Marguerite Vappereau : Jean Genet était un créateur solitaire, pour écrire, il s’isolait longtemps et ça pouvait être assez douloureux car il était très exigent, surtout quand il était jeune. Avec l’âge, je pense qu’il a appris de la vie à être plus patient et plus doux, ce que l’on retrouve éminemment dans Un Captif amoureux. Il avait, selon moi, un désir sincère de faire des films : quand il rencontra Cocteau dans les années quarante, il voulait d’abord lui faire lire un scénario, mais des amis à lui l’ont convaincu finalement de se faire connaître par sa poésie. Seul Nico Papatakis a réussi à lui faire faire un film, Un Chant d’amour, mais c’est parce que Nico était un aventurier, un homme tout terrain, très loin de l’industrie cinématographique telle qu’elle est en France. Nico a tout de même, après un tournage en 16mm, trouvé une caméra 35 pour que le film soit entièrement retourné par Genet et son chef-op qui n’étaient pas satisfaits. Il fallait des nerfs d’acier et un courage à toute épreuve pour faire faire un film à Genet. Nico est le producteur d’Un Chant d’amour, mais il devait aussi être assistant à la réalisation et un véritable interlocuteur. Même si par la suite Genet a longuement travaillé avec d’autres personnes, comme Ghislain Uhry ou Denis Melca sur des projets de films, n’a jamais pu retrouver le climat de confiance et de désir que lui a procuré Nico Papatakis. Il y a aussi sans doute une question d’âge : en 1950, quand il tourne Un Chant d’amour Genet a 40 ans, il est encore jeune, en 1975, quand il écrit Divine, il a 65 ans, ça n’a rien à voir, le cinéma demande une monstrueuse énergie, les véritables cinéastes sont comme des généraux sur un champ de bataille, il faut avoir une force particulière pour tenir une équipe, ou une grande habitude et une intelligence de sa condition et du médium, comme en témoigne les derniers films de Manoel de Oliveira, par exemple.
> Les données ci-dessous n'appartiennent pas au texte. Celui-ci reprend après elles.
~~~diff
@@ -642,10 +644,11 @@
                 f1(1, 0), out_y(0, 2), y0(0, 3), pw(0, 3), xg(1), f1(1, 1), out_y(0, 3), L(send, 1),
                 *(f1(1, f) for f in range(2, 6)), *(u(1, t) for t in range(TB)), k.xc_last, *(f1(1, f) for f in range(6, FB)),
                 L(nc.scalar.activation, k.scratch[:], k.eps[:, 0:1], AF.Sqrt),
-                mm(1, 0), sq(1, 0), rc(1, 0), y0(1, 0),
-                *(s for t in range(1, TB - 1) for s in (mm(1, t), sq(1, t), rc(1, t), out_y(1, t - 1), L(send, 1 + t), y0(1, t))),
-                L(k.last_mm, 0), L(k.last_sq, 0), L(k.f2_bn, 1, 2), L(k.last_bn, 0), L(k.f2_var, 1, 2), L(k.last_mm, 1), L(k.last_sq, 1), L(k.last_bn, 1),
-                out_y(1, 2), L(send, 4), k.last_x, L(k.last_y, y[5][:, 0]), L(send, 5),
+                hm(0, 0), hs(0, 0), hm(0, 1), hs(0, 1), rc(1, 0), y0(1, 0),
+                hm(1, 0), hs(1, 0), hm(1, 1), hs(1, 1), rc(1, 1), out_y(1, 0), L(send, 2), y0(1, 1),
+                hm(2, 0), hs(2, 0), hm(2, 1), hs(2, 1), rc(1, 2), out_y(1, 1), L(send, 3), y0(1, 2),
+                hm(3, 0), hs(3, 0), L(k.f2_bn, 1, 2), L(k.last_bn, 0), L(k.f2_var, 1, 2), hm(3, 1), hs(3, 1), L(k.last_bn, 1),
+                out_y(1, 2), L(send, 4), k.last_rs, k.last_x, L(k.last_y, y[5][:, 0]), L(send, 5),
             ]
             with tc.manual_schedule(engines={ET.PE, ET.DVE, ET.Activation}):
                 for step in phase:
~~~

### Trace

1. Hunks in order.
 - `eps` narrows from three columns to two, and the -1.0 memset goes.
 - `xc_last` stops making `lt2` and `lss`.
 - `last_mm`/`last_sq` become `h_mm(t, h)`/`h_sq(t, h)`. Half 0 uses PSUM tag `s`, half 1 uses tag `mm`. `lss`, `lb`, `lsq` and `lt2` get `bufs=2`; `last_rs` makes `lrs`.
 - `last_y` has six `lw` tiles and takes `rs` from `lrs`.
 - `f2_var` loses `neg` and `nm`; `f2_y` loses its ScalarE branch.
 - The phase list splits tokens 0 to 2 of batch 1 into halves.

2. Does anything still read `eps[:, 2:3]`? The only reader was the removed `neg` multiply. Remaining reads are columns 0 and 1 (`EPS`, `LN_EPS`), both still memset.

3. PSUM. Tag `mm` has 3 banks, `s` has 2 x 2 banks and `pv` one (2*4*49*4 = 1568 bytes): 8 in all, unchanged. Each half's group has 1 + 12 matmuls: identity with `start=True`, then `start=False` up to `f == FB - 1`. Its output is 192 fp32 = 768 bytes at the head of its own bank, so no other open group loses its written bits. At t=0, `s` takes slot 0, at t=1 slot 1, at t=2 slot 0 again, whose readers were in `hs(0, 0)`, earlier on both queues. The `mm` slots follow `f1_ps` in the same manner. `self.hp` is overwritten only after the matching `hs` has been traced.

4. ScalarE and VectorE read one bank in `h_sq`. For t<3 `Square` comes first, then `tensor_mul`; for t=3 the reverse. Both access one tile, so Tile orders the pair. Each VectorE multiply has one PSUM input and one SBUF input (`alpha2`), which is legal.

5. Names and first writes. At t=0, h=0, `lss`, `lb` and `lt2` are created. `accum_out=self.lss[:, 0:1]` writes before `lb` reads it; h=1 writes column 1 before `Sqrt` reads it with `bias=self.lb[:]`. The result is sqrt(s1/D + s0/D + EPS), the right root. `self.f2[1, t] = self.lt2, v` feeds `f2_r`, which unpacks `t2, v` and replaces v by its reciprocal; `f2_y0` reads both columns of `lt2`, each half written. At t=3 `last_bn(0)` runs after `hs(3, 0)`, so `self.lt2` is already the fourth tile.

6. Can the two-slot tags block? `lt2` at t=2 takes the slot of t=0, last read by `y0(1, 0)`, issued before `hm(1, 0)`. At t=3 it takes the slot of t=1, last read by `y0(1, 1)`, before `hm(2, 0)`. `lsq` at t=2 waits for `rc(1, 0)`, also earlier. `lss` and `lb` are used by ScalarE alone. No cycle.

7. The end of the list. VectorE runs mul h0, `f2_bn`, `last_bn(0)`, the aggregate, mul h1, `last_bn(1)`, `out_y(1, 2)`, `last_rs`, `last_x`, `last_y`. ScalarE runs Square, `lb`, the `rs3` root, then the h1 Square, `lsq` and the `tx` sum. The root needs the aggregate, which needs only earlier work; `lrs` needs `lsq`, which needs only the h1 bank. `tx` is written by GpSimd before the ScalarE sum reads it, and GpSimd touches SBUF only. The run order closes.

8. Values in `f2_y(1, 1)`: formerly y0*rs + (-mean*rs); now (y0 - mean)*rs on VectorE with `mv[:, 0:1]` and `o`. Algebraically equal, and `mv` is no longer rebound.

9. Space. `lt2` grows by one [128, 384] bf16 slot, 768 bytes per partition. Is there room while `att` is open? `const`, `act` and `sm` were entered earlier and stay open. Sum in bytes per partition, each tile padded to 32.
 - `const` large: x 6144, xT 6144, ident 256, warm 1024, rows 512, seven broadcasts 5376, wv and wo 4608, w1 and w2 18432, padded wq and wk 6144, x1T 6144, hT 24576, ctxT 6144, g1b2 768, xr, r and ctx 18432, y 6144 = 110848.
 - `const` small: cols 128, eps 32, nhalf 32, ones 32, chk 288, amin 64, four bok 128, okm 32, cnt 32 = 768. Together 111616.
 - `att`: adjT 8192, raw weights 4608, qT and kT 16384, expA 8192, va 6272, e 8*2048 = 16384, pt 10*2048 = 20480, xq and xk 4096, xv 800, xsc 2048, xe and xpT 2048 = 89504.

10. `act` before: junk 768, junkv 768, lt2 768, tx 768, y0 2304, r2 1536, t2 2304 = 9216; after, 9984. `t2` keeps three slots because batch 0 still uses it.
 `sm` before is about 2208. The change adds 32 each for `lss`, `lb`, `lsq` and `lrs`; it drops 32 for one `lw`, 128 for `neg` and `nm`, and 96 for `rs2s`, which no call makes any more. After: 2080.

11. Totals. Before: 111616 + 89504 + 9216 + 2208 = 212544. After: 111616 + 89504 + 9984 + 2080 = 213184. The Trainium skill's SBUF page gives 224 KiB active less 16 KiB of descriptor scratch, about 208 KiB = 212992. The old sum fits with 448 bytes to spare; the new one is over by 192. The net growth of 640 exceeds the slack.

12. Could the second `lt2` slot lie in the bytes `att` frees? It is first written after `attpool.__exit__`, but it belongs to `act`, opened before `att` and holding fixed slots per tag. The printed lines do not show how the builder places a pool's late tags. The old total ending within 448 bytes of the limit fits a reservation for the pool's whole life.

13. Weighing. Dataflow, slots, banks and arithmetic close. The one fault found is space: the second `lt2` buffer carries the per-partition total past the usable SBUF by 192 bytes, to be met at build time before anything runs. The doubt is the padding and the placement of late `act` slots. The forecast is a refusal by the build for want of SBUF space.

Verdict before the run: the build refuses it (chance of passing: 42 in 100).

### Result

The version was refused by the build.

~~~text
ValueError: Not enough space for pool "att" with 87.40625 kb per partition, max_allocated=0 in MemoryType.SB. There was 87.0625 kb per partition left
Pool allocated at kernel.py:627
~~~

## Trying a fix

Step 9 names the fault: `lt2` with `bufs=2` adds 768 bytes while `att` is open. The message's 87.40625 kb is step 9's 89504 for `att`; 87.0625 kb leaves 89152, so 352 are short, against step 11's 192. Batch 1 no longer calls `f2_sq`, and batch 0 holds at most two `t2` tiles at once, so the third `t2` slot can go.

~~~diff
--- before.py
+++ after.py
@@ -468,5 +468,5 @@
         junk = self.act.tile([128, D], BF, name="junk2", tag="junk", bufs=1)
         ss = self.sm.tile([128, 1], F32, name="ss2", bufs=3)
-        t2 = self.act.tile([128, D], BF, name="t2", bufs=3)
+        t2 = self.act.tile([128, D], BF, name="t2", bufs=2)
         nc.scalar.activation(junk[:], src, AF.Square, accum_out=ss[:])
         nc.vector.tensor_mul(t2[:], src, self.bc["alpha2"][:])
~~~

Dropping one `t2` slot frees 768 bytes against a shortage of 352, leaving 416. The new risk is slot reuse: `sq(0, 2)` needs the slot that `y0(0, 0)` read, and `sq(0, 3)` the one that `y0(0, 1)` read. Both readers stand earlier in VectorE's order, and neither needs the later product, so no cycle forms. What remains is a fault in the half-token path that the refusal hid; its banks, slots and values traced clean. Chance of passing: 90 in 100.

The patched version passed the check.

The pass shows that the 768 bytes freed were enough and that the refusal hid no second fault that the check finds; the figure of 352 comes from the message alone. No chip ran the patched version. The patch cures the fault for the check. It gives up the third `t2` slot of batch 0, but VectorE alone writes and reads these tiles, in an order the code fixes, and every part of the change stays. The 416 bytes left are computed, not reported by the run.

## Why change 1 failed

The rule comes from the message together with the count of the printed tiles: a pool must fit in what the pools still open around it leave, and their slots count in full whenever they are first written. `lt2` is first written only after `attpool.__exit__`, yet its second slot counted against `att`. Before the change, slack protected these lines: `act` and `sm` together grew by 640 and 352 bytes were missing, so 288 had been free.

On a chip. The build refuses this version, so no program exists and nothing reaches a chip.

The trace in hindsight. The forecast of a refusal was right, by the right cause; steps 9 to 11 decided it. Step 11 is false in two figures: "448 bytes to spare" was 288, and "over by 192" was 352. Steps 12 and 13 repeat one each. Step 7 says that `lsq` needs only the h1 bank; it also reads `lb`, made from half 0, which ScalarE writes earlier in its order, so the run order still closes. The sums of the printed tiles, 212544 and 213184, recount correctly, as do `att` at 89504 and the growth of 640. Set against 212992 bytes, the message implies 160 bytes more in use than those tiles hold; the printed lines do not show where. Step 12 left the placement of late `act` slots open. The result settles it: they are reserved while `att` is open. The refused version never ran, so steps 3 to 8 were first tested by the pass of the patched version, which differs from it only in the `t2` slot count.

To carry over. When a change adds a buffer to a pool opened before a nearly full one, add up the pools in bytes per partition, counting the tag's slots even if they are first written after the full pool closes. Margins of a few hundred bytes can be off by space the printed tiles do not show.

Entretien réalisé en octobre 2020.

Vient de paraître :
Les valises de Jean Genet, Albert Dichy.

[1On doit notamment à Nicole Brenez, outre d’impressionnantes programmations de cinéma expérimental et d’avant-garde à la Cinémathèque française et sur Arte, plusieurs ouvrages sur des cinéastes comme Raymonde Carasco, Jean Epstein ou Abel Ferrara, et la co-direction de l’important Jeune, dure et pure ! Une Histoire du cinéma d’avant-garde et expérimental en France.

[2« Violence et brutalité » est un texte écrit en septembre 1977 en soutien aux membres de la Fraction Armée Rouge (RAF) au moment de leur procès où ils seront condamnés à une peine de prison à perpétuité. Jean Genet écrit : « Le procès qui est fait à la ’RAF’ (Rote Armee Fraktion), le procès de sa violence est bien réel, mais l’Allemagne fédérale et, avec elle, toute l’Europe et l’Amérique veulent se duper. Plus ou moins obscurément, tout le monde sait que ces deux mots : procès et violence, en cachent un troisième : la brutalité. La brutalité du système. »

[3Jean Genet, Ce qui est resté d’un Rembrandt déchiré en petits carrés bien réguliers, et foutu aux chiottes, éditions du Chemin de fer, 40p., 2013.

[4Un chant d’amour est un court-métrage réalisé par Jean Genet en 1950 et sorti en 1975. Muet, en noir et blanc, sur pellicule 35mm, sa durée est de 25mn. En 1950, les manifestations publiques de l’homosexualité étaient interdites (un des effets du vychisme rampant), ce qui explique que sa sortie officielle eut lieu 25 ans plus tard.